Knox Students Produce Documentary about Pakistani School

Two Knox College students, Yumna and Minah Rathore, have produced a documentary about one woman's determination to educate underprivileged youth in Pakistan.

The sisters' recently completed film, Roshni: A Light that Ignites Hope, spotlights Roshni Public School and its founder, Shakira Zaqi. (Photo above: Minah Rathore, left, and Yumna Rathore, right, with Shakira Zaqi.)

Yumna, a graduating senior majoring in international relations and economics, and Minah, a sophomore majoring in international relations, are originally from Islamabad, Pakistan. With support from a Richter Grant, they traveled to Pakistan in December 2011 to collect film footage and conduct interviews with students, teachers, and others associated with the school, a non-governmental organization that serves children in impoverished neighborhoods.

The Rathore sisters spent two academic terms -- Winter 2012 and Spring 2012 -- editing and polishing their 20-minute film as an independent study project.
"We were fascinated with the aim of the school, which was to take street children in Qayyumabad and Buffer Zone (two sections of Karachi, Pakistan), give them free uniforms and books, and turn them into school children," said Yumna (in photo at right).

Yumna Rathore
Through their coursework at Knox, the sisters have gained specialized skills and knowledge that they applied to the documentary project. Minah is minoring in journalism and Middle Eastern Studies. Yumna has studied non-governmental organizations (NGOs) and international development at Knox, and she plans to attend graduate school to focus on international education and development in Asia.

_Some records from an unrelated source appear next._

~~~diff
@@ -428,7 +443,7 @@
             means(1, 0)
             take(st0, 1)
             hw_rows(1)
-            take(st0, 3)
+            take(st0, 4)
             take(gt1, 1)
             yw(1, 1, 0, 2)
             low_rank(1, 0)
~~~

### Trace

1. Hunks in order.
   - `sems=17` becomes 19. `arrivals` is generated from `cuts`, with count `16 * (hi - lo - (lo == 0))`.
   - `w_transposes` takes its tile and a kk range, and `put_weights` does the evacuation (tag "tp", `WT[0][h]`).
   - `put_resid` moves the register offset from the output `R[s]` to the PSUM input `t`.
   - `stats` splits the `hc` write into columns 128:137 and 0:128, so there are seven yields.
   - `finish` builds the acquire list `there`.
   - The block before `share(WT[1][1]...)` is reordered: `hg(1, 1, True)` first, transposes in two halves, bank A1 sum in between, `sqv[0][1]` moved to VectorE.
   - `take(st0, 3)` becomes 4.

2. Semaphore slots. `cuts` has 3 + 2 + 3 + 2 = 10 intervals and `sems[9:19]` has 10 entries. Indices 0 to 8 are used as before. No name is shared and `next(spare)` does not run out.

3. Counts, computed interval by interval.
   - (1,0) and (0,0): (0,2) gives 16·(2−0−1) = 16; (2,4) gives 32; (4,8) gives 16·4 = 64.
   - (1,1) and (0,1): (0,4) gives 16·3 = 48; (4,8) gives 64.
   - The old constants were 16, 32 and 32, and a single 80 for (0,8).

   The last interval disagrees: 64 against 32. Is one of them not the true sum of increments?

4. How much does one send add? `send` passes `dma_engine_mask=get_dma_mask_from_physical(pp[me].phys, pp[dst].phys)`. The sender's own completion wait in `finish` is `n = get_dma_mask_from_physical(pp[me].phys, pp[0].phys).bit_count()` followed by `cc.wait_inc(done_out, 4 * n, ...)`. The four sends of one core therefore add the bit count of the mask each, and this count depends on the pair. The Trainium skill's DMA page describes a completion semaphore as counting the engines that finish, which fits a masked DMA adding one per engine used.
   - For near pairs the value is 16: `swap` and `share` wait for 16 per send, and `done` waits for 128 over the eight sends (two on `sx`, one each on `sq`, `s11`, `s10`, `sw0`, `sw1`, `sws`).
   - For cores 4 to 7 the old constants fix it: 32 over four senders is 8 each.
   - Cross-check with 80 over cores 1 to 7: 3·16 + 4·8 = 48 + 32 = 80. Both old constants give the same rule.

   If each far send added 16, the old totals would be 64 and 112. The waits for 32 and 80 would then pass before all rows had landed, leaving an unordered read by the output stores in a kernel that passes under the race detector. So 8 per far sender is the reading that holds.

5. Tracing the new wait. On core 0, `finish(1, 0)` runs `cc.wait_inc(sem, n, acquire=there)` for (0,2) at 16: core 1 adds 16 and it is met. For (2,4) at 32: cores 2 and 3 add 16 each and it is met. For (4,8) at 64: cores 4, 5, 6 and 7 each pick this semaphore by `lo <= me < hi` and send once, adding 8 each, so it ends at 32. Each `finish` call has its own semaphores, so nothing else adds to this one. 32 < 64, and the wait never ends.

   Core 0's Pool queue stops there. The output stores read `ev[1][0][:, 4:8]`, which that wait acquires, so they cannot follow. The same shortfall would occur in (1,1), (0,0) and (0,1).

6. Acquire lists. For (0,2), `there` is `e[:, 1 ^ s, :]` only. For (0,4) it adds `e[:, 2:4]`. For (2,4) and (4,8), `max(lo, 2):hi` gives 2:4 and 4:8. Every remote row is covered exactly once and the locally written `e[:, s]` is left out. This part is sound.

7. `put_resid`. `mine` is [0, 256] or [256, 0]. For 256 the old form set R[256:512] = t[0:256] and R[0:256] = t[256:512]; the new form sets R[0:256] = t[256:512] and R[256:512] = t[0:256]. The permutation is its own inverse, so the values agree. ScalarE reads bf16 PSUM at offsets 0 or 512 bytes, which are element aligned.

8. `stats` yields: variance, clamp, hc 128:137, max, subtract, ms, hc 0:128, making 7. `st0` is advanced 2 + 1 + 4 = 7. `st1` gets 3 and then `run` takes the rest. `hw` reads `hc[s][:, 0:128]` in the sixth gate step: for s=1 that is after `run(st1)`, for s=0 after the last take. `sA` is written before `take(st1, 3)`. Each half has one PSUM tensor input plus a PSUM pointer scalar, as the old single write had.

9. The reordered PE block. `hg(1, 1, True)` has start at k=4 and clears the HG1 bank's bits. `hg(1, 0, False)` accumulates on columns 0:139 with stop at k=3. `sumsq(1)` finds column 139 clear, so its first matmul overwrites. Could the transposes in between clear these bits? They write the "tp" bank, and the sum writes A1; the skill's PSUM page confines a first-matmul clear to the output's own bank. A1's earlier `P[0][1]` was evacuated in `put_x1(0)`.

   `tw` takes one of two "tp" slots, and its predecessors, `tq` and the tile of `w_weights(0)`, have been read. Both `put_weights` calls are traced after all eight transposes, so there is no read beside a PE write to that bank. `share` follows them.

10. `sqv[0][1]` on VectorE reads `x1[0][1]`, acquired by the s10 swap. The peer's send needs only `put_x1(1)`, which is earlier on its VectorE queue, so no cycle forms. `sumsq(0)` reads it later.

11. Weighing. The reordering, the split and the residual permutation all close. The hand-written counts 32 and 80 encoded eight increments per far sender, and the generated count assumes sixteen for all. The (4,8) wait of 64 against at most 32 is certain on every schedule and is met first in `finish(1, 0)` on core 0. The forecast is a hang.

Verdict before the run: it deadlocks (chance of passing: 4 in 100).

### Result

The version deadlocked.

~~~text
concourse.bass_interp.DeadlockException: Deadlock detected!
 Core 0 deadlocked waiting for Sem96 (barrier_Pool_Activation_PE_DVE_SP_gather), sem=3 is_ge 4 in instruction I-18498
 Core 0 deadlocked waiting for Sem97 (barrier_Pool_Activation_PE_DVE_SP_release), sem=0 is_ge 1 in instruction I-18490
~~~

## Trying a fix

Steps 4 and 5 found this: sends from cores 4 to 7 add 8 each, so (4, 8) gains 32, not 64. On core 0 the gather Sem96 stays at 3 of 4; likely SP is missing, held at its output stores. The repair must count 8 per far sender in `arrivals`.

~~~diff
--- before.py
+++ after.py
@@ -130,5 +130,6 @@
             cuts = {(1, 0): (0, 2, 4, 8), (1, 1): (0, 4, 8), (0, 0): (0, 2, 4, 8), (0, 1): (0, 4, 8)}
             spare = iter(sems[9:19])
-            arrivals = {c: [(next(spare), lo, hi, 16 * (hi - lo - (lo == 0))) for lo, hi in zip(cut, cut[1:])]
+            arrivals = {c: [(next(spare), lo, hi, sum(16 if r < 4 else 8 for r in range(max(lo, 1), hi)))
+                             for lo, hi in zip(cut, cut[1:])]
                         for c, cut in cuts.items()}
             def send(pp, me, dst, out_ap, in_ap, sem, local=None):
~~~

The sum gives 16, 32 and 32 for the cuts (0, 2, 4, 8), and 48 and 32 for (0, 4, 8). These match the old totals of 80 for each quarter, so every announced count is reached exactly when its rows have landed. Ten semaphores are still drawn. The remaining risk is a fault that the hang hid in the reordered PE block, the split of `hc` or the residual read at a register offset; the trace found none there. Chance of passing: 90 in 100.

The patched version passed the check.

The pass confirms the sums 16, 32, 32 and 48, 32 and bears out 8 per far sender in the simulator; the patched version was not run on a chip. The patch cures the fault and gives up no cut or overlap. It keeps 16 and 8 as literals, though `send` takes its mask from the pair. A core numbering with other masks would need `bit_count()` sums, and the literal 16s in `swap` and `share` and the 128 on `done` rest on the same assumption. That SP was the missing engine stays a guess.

Their Knox faculty advisor on the independent study project was David Amor, instructor of journalism and anthropology-sociology.

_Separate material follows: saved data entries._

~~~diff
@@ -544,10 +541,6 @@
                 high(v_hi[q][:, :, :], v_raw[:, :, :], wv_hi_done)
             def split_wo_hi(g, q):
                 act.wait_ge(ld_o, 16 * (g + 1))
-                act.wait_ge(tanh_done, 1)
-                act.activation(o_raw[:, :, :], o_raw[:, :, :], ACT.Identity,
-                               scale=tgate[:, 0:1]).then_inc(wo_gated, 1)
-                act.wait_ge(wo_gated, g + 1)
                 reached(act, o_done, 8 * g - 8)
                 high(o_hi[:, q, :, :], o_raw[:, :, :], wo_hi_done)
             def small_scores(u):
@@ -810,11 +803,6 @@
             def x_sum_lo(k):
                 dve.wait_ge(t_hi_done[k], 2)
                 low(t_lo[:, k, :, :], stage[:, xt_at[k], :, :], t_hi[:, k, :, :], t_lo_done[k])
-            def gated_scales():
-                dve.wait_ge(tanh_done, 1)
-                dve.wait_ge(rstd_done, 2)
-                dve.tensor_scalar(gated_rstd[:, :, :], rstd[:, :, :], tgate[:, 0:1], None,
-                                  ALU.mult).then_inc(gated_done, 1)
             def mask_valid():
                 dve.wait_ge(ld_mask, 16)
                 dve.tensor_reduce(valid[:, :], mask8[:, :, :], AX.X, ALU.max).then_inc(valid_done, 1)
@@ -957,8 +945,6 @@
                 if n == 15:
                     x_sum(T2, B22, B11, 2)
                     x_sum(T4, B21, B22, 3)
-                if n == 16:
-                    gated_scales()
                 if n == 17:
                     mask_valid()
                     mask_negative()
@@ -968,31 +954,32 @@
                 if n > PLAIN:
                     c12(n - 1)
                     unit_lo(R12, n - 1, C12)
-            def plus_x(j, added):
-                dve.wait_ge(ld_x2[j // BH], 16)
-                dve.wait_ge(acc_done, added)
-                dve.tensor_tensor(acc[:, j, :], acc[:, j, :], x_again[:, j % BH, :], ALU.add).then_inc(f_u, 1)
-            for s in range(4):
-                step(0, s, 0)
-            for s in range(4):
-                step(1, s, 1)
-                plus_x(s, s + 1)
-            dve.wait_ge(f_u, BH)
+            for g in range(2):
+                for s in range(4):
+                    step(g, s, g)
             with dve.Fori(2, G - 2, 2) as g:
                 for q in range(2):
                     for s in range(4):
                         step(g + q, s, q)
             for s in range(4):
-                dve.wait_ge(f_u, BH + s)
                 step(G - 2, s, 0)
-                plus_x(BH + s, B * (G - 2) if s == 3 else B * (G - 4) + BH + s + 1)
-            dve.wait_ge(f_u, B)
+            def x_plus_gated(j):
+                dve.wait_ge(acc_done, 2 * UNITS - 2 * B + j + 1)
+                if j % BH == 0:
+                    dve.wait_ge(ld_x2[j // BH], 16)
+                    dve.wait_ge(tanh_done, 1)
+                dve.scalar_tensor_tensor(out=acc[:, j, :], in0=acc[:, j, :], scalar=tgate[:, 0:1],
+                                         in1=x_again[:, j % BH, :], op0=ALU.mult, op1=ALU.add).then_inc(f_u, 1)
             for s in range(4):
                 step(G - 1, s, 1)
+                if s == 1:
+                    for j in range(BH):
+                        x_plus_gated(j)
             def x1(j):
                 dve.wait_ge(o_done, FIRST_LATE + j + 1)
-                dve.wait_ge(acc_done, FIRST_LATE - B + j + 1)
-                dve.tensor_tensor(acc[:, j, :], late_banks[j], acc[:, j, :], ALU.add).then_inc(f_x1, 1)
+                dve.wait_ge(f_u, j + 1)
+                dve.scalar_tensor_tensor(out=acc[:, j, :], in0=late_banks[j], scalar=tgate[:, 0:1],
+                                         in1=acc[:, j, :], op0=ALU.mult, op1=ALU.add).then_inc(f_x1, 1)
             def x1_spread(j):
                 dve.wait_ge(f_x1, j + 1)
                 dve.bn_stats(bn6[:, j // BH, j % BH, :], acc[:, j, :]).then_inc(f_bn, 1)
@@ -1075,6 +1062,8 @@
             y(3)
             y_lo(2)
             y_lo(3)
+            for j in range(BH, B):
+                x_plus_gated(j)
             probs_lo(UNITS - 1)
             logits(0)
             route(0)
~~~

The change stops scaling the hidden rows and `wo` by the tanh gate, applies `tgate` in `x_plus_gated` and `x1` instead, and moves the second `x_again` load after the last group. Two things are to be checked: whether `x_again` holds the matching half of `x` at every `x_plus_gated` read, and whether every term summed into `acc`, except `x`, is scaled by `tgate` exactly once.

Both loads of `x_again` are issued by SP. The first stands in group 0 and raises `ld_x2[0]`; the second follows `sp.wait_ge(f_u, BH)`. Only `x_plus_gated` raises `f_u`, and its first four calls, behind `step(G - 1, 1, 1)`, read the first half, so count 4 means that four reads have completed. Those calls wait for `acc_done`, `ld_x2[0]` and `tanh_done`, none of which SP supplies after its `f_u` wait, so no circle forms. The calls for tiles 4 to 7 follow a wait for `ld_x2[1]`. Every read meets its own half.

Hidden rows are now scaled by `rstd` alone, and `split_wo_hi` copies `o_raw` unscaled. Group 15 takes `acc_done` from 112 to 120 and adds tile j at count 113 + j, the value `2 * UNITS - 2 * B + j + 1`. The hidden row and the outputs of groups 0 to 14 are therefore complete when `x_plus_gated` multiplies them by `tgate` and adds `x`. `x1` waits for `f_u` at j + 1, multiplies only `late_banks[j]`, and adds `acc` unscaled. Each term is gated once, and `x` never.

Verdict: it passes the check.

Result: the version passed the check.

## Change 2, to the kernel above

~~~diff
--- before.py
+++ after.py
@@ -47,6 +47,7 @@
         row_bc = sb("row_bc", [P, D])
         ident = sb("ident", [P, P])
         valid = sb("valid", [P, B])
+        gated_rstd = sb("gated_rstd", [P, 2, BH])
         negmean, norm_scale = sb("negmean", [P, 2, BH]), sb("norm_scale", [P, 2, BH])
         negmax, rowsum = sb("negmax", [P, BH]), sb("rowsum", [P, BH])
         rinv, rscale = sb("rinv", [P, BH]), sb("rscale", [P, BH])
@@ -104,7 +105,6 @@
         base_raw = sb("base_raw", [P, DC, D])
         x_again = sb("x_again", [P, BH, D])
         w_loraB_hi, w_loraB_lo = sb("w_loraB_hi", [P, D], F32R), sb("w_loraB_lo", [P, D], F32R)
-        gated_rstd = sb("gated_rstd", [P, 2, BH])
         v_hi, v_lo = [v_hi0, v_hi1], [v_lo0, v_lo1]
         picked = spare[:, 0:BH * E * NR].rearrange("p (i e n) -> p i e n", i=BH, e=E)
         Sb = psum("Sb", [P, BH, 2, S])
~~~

"Minah and Yumnah were really a delight to work with," he said. "I would give them a suggestion: 'come back with a rough storyboard of how you see the pieces fitting together' or 'go find a dozen documentaries you like and tell me why you like them,' and they would come back in a week with a carefully thought-through plan and several good ideas for edits, cuts and inter titles.

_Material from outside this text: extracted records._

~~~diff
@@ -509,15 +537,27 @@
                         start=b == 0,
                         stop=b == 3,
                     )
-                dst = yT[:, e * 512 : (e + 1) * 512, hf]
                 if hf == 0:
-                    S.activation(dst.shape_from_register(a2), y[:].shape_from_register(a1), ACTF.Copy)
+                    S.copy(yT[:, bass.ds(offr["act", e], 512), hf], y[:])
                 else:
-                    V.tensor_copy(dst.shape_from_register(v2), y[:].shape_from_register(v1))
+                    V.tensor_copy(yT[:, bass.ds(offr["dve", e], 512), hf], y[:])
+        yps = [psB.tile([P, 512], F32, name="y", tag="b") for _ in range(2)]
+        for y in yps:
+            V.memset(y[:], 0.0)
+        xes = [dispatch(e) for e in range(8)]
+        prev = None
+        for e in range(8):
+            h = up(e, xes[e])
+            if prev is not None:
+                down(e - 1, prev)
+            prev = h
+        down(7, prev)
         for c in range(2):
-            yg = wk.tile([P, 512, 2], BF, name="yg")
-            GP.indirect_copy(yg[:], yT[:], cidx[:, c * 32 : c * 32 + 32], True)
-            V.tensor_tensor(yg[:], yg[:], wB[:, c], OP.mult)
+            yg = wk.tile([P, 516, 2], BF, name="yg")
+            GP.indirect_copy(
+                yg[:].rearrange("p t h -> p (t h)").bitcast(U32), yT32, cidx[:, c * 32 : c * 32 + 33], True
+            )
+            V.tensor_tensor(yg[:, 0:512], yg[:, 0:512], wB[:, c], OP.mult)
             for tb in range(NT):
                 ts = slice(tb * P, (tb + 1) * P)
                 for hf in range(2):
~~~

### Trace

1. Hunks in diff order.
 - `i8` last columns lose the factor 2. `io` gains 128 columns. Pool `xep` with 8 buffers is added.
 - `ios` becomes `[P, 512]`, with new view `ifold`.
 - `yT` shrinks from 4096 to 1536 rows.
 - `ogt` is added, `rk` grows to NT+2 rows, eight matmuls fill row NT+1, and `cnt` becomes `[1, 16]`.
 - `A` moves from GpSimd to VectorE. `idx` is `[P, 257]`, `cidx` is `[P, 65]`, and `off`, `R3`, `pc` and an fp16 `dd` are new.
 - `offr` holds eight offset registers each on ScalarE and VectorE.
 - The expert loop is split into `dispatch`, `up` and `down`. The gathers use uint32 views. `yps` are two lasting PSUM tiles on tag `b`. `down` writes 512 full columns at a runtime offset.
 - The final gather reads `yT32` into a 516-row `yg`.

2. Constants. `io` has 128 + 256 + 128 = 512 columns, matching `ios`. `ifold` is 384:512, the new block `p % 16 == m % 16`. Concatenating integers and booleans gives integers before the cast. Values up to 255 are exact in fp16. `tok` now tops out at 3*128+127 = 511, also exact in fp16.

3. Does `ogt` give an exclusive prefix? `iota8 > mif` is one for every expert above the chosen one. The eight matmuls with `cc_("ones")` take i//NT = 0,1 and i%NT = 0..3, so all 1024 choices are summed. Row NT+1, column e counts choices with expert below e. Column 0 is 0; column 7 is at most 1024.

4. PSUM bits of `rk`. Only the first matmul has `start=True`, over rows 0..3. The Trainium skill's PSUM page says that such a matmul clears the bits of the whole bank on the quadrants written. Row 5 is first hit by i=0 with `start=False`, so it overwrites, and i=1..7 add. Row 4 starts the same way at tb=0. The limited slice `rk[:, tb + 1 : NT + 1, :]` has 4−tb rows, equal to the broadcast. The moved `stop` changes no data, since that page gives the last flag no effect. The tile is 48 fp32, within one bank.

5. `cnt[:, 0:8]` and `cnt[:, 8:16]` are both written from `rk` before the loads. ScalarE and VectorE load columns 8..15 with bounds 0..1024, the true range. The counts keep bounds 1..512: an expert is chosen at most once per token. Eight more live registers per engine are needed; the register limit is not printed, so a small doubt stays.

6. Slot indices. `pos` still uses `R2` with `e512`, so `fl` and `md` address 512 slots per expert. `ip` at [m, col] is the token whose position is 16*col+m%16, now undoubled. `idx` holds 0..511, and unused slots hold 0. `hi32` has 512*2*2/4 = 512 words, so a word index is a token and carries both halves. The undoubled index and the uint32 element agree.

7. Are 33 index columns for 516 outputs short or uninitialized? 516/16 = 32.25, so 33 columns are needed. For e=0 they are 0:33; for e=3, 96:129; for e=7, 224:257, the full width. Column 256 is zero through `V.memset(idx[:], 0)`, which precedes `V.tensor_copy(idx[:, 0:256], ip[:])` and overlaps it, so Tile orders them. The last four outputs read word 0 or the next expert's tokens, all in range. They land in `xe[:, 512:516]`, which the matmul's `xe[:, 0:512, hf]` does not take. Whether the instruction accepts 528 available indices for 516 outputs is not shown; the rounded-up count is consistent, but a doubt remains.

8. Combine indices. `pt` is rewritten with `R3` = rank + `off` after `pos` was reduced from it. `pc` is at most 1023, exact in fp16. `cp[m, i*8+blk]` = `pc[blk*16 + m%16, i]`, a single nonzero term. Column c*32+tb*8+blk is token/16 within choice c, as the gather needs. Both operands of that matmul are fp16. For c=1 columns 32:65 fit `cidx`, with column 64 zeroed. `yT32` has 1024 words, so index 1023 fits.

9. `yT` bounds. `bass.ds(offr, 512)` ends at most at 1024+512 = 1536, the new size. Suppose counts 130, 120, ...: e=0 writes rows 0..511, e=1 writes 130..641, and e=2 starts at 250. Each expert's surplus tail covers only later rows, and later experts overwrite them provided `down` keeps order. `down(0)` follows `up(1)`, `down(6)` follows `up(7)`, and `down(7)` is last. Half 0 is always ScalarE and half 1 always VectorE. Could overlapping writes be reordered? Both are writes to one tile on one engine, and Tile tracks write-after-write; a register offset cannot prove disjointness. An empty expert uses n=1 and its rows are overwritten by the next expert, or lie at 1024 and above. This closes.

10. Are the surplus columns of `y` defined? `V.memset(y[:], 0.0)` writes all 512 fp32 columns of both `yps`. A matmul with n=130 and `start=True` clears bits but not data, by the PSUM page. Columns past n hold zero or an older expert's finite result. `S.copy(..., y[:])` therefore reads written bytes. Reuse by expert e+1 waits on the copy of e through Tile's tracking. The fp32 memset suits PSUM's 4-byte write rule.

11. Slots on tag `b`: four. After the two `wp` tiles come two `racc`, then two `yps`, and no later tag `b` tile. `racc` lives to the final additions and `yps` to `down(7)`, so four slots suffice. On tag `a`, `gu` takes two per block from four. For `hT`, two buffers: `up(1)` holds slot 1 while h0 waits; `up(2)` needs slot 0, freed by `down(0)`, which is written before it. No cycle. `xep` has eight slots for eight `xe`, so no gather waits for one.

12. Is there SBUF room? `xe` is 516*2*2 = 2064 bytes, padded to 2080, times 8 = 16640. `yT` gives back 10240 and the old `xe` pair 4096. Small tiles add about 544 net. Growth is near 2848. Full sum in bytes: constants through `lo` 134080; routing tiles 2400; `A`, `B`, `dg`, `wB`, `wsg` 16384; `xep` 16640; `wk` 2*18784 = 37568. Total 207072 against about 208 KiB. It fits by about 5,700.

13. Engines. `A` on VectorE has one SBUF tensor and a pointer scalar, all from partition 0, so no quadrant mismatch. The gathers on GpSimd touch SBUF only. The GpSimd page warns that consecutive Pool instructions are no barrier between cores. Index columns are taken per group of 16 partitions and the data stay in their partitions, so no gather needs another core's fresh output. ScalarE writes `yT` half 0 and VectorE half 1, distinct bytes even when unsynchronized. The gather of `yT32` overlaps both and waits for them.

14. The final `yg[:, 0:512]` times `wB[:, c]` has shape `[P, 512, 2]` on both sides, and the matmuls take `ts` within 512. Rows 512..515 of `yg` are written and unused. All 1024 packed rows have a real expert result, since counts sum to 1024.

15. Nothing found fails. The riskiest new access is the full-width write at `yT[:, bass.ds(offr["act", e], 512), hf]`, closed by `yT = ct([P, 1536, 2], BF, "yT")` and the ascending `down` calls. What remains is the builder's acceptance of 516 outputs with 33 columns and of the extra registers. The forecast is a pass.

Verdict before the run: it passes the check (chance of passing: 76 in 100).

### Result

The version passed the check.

"It's been clear how much this project means to them personally, but also how effectively they've used it as a learning opportunity."

Reflecting on the project, Minah said, "Sometimes people take their blessings for granted. I believe that we need to start counting our blessings, and this independent study project will allow people to realize that there is a whole world out there that needs their help." (Photo below right: Minah Rathore talks with children at Roshni Public School.)
Minah Rathore

Yumna added that she hopes the documentary will teach Knox students about the daily struggles of poor children in developing countries.

"It is not as simple as waking up in the morning and coming to school," she said. "We want Knox students to understand that NGOs are possible solutions to development, but we also want them to see the obstacles faced by NGOs every day."

A few years ago, Yumna said, she would not have envisioned herself taking on the task of producing a documentary. But being at Knox made it happen.

"I hope that this will serve to show how Knox teaches students to pursue and elaborate on any initial idea a student may have, however ridiculous it may seem at the beginning," she said.